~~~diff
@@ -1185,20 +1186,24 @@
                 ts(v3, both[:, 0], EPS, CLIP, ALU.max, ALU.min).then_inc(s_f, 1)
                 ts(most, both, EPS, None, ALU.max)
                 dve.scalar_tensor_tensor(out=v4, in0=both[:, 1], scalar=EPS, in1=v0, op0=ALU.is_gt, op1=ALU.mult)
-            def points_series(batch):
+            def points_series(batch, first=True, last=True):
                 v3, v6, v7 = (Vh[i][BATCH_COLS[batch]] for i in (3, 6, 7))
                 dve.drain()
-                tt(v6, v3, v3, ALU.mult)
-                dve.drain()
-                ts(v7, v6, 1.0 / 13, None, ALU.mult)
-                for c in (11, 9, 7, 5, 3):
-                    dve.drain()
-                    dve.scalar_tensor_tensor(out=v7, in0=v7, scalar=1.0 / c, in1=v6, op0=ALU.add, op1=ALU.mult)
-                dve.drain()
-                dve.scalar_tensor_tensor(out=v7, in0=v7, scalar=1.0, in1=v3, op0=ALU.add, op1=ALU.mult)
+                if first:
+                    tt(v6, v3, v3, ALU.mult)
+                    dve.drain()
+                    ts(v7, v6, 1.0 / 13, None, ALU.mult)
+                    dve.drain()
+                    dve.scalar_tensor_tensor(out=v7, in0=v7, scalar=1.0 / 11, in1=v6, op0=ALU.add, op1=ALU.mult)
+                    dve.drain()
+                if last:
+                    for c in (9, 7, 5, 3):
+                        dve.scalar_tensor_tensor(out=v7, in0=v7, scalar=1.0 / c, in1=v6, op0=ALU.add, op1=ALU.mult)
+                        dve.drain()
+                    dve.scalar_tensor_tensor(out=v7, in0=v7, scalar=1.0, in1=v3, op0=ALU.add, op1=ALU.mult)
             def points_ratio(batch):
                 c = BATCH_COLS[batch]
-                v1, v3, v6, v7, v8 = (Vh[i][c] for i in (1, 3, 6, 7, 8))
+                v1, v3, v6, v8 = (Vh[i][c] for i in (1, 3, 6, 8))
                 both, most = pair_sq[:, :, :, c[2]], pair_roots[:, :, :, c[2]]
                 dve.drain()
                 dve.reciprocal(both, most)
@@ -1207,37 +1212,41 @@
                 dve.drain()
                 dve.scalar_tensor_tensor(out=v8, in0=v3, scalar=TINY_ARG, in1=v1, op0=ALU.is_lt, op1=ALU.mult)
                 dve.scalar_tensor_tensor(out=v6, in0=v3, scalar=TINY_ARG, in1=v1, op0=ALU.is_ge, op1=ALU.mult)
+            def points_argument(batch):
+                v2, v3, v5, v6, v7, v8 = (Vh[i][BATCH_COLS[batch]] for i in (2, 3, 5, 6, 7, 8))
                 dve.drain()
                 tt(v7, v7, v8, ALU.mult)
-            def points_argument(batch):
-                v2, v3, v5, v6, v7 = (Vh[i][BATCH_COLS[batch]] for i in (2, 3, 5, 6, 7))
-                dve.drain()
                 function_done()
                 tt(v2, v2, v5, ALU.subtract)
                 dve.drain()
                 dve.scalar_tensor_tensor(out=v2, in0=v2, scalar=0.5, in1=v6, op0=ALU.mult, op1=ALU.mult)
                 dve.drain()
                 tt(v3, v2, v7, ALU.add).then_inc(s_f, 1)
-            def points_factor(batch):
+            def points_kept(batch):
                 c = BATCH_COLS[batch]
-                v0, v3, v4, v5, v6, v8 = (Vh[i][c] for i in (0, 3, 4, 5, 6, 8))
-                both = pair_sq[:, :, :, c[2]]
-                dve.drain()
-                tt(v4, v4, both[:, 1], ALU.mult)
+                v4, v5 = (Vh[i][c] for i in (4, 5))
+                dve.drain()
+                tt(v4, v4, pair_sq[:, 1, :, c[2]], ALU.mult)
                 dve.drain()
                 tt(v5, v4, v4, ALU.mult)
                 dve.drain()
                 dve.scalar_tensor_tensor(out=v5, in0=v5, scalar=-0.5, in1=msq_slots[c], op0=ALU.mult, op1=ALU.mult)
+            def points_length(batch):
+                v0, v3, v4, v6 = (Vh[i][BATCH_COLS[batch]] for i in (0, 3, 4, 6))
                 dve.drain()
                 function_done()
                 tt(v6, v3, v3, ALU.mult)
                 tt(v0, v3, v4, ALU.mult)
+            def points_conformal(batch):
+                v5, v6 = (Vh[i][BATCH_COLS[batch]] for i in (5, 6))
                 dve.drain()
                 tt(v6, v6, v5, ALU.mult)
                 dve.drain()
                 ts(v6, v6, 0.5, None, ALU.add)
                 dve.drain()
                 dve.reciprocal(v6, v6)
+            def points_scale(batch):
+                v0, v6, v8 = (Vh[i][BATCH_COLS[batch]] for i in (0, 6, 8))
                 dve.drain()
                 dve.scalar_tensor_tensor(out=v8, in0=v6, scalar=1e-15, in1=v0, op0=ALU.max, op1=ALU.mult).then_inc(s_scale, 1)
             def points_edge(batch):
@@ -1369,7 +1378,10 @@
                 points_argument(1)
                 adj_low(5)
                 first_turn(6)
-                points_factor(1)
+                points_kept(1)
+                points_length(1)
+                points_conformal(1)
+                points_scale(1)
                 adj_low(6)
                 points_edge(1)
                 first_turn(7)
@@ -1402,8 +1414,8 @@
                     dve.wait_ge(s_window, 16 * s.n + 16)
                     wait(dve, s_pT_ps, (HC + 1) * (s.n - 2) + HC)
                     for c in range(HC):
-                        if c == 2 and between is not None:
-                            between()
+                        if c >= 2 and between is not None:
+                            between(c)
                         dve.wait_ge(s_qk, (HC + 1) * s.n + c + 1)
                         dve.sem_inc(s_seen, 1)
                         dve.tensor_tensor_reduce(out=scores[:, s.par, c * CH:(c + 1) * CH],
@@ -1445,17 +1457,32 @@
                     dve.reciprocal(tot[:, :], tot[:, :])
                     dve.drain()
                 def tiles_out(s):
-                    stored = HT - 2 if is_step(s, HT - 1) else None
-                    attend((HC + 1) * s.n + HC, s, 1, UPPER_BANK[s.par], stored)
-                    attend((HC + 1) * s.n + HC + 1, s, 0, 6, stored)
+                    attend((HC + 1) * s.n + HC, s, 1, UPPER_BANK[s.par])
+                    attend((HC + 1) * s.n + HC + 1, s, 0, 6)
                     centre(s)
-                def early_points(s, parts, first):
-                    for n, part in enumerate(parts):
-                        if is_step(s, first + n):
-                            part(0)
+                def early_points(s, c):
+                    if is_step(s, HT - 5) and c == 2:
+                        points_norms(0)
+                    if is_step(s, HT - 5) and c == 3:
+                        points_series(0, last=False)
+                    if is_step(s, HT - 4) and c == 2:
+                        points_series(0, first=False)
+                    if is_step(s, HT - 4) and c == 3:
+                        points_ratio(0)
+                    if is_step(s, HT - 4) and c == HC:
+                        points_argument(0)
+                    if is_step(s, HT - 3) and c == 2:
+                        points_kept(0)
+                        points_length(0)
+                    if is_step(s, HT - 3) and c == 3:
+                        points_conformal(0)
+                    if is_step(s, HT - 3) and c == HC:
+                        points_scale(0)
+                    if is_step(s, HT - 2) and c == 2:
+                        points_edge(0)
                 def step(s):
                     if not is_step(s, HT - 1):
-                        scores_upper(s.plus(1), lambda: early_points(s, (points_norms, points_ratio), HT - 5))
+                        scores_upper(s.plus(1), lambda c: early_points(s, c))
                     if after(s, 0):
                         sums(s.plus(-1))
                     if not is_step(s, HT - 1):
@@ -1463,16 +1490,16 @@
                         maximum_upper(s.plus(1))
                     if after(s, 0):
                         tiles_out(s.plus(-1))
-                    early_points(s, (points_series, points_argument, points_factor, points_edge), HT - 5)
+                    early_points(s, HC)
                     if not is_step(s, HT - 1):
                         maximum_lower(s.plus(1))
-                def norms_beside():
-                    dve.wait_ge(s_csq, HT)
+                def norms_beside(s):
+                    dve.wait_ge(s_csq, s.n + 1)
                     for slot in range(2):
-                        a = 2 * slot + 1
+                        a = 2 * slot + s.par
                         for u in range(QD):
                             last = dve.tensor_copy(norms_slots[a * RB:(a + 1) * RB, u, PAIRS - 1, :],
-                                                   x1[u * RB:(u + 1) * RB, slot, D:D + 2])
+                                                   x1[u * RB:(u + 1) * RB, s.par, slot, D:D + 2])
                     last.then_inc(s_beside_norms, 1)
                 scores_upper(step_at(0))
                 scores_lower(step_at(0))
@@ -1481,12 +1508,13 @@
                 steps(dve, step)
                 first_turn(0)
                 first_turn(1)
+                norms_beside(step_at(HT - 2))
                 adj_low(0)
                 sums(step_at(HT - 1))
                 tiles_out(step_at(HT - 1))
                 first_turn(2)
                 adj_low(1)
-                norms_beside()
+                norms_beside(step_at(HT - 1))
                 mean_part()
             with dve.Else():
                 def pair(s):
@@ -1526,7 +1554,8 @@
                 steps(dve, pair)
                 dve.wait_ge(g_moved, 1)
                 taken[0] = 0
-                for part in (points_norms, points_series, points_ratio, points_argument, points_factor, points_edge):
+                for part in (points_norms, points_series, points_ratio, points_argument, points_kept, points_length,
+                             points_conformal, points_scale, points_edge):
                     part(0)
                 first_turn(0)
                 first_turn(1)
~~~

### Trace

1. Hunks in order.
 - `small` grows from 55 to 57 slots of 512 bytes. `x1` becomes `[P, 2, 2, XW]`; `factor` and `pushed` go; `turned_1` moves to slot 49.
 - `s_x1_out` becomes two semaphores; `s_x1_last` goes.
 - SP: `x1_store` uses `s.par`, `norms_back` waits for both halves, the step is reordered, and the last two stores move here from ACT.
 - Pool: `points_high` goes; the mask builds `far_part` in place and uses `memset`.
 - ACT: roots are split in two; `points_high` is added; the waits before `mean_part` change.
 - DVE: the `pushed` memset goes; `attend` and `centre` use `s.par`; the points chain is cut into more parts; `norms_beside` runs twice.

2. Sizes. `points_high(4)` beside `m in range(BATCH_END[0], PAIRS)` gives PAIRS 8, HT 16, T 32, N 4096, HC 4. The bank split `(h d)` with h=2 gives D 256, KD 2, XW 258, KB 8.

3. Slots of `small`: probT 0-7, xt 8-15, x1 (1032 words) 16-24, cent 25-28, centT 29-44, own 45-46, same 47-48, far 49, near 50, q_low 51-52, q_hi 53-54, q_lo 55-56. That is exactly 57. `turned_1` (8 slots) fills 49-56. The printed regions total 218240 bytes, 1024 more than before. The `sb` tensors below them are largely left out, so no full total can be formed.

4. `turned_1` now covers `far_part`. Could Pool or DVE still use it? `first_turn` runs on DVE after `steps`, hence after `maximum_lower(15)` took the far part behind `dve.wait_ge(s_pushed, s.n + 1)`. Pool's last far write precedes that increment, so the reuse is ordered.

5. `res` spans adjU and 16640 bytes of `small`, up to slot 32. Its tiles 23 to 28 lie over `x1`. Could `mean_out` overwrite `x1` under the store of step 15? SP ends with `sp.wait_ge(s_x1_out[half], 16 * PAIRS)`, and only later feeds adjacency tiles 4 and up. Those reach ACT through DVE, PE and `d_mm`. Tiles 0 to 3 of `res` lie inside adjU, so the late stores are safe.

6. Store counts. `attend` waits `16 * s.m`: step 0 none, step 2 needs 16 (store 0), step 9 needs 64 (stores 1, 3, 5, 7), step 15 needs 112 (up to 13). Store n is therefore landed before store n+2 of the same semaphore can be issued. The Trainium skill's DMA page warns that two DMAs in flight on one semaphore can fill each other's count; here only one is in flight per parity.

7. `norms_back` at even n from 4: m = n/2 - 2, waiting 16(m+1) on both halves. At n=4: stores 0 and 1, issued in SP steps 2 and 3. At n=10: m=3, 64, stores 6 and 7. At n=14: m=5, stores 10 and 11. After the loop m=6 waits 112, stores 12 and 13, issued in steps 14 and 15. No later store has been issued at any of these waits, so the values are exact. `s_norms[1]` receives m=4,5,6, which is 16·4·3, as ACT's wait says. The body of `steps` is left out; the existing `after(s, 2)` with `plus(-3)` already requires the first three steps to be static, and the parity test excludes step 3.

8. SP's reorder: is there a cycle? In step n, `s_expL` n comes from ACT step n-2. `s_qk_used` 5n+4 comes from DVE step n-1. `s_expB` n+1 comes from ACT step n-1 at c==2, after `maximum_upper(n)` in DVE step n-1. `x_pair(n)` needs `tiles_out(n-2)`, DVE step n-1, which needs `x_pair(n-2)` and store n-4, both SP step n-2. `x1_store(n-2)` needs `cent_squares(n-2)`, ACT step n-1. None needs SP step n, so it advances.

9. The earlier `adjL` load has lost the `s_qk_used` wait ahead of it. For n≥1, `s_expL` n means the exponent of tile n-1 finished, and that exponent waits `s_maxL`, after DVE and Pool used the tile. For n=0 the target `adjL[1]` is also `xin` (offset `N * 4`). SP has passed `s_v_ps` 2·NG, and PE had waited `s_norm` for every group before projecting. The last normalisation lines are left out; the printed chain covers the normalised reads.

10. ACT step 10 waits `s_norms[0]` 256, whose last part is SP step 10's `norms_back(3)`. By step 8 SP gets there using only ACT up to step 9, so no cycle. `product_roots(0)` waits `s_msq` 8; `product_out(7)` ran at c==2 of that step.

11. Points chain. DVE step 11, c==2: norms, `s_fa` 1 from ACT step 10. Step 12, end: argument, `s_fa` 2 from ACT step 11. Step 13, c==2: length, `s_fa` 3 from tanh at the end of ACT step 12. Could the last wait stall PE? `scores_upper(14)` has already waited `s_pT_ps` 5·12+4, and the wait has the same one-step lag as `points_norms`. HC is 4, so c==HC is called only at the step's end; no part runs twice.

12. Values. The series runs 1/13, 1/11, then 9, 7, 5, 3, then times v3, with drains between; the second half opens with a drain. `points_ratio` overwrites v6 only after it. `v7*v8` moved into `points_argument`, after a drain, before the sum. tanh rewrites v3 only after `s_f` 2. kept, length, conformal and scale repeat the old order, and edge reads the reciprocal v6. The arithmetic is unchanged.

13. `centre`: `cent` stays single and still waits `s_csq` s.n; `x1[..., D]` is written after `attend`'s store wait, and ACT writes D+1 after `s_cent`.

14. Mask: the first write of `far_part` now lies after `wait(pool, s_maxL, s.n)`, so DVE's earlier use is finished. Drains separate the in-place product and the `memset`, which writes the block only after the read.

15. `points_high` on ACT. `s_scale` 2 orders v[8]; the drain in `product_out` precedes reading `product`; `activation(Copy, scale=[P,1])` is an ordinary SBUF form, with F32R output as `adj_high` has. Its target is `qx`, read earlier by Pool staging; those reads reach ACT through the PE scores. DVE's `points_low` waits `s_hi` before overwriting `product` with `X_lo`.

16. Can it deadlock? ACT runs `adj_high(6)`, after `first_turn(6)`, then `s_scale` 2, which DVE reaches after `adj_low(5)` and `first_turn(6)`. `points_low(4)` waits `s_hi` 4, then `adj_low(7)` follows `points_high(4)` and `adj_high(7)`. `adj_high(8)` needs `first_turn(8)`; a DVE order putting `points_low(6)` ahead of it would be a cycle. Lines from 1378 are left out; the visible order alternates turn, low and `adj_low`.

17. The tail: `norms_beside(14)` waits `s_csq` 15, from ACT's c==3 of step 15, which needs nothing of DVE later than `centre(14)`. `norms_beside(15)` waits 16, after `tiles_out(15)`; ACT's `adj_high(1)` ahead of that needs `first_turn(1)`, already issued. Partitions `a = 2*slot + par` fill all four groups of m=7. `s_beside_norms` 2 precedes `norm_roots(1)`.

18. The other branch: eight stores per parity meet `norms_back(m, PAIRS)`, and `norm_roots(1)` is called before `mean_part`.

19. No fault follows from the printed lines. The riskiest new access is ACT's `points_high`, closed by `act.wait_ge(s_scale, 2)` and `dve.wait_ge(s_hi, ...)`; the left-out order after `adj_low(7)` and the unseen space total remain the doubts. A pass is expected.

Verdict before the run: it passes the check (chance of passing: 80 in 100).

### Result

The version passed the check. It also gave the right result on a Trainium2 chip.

• [Task brief]: Of all the entries above, retype exactly the lines from the line with "2 orders v[8];" to the line with "16. Can it deadlock?", both included, and no others.

• [Output of the task]:
15. `points_high` on ACT. `s_scale` 2 orders v[8]; the drain in `product_out` precedes reading `product`; `activation(Copy, scale=[P,1])` is an ordinary SBUF form, with F32R output as `adj_high` has. Its target is `qx`, read earlier by Pool staging; those reads reach ACT through the PE scores. DVE's `points_low` waits `s_hi` before overwriting `product` with `X_lo`.

16. Can it deadlock? ACT runs `adj_high(6)`, after `first_turn(6)`, then `s_scale` 2, which DVE reaches after `adj_low(5)` and `first_turn(6)`. `points_low(4)` waits `s_hi` 4, then `adj_low(7)` follows `points_high(4)` and `adj_high(7)`. `adj_high(8)` needs `first_turn(8)`; a DVE order putting `points_low(6)` ahead of it would be a cycle. Lines from 1378 are left out; the visible order alternates turn, low and `adj_low`.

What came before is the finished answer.